The New York Times has a new blog, Measure for Measure, which lets songwriters talk about their process. Andrew Bird writes about what goes into penning a new song, "Oh No" [via You Ain't No Picasso]:
What is becoming more challenging of late is dealing with so many fully formed melodies that are unwilling to change their shape for any word. So writing lyrics becomes like running multiple code-breaking programs in your head until just the right word with just the right number of syllables, tone of vowel and finally some semblance of meaning all snap into place.
...
The only thing I don’t care for in this lyric is the “calcified charismatist” — it just feels too clever. I’m known to make up words but this is too heavy-handed. So I’m still searching for the right words. For a while it was “unemployed ex-physicists,” but that’s too typical of something I would write. Lately I’m considering “calcified arhythmitist” or just “arithmatist” — something that conveys a physicist’s sketch or formula for what will revive our harmless sociopath.
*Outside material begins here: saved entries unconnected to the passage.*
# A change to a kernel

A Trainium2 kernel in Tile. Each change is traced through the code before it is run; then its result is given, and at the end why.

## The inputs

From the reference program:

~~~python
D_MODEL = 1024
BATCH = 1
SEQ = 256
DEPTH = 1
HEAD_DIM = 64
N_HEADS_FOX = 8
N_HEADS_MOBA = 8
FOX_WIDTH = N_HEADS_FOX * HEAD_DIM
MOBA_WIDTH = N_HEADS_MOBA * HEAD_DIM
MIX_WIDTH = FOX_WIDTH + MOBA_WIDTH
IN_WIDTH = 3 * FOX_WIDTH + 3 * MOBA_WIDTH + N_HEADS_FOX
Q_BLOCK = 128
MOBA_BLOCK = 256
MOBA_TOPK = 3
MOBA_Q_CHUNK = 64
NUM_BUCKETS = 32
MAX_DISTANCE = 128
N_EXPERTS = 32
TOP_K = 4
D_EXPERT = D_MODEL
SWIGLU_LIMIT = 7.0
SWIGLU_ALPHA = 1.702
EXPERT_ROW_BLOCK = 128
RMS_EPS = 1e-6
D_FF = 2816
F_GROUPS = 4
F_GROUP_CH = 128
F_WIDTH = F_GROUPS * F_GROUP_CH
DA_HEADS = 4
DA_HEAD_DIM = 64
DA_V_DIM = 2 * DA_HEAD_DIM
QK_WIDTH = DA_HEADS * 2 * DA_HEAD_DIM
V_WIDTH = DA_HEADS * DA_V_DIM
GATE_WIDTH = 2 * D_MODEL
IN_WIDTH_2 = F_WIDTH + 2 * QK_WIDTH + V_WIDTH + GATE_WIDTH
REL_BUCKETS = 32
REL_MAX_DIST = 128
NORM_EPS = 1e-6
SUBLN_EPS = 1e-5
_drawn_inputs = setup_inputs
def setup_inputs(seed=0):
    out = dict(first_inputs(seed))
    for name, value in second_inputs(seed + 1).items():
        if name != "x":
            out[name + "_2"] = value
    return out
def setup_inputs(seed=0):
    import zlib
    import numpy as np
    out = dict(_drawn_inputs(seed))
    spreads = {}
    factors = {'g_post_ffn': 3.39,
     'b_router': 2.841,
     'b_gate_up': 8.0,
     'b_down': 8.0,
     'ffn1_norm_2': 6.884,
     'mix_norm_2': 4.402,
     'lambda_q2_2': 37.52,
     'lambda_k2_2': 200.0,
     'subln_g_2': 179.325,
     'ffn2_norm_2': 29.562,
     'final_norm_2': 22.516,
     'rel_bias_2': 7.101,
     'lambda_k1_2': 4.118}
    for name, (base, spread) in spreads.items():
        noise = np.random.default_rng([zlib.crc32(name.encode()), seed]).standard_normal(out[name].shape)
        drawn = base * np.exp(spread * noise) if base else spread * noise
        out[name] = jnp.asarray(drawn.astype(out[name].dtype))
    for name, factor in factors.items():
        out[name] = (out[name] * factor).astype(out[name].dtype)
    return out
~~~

Jesse Jarnow takes a left turn on the Maxim/Black Crowes flap:
But it's still disappointing that the Crowes bothered to call for an apology at all, especially given their repeated and obvious yearnings for '70s rock culture, when their beloved Creem magazine was stocked with writers like Richard Meltzer who (in his own words) would "throw chicken bones at some annoying singer at the Bitter End, review (harshly) albums I'd obviously never listen to (or concerts I'd never attended), reverse the word sequence of a text to make it read backwards (or delete, for no particular reason, every fourth word)."
It's a testament to the age not that Maxim would be shamed into apologizing for their behavior, but that they were so dreadfully goddamn boring in their fabrication.
Carrie Brownstein at Monitor Mix is the latest to go on about Bon Iver:
from the moment Justin Vernon and his bandmates took the stage, the audience hung on every note, in-between song banter, and a flood of feedback. I am not exaggerating when I say that people cried. Bon Iver's songs are delicate but they are not soft; the comfort in them is fleeting, their beauty uneven. In the live setting the songs are wilder, they screech and veer towards chaos before closing in on themselves. Vernon's voice is part songbird, part howl, and it is fearless.
Personally, I don't get it. The song Brownstein links to sounds like Wolf Parade unplugged, which is sort of an excruciating notion.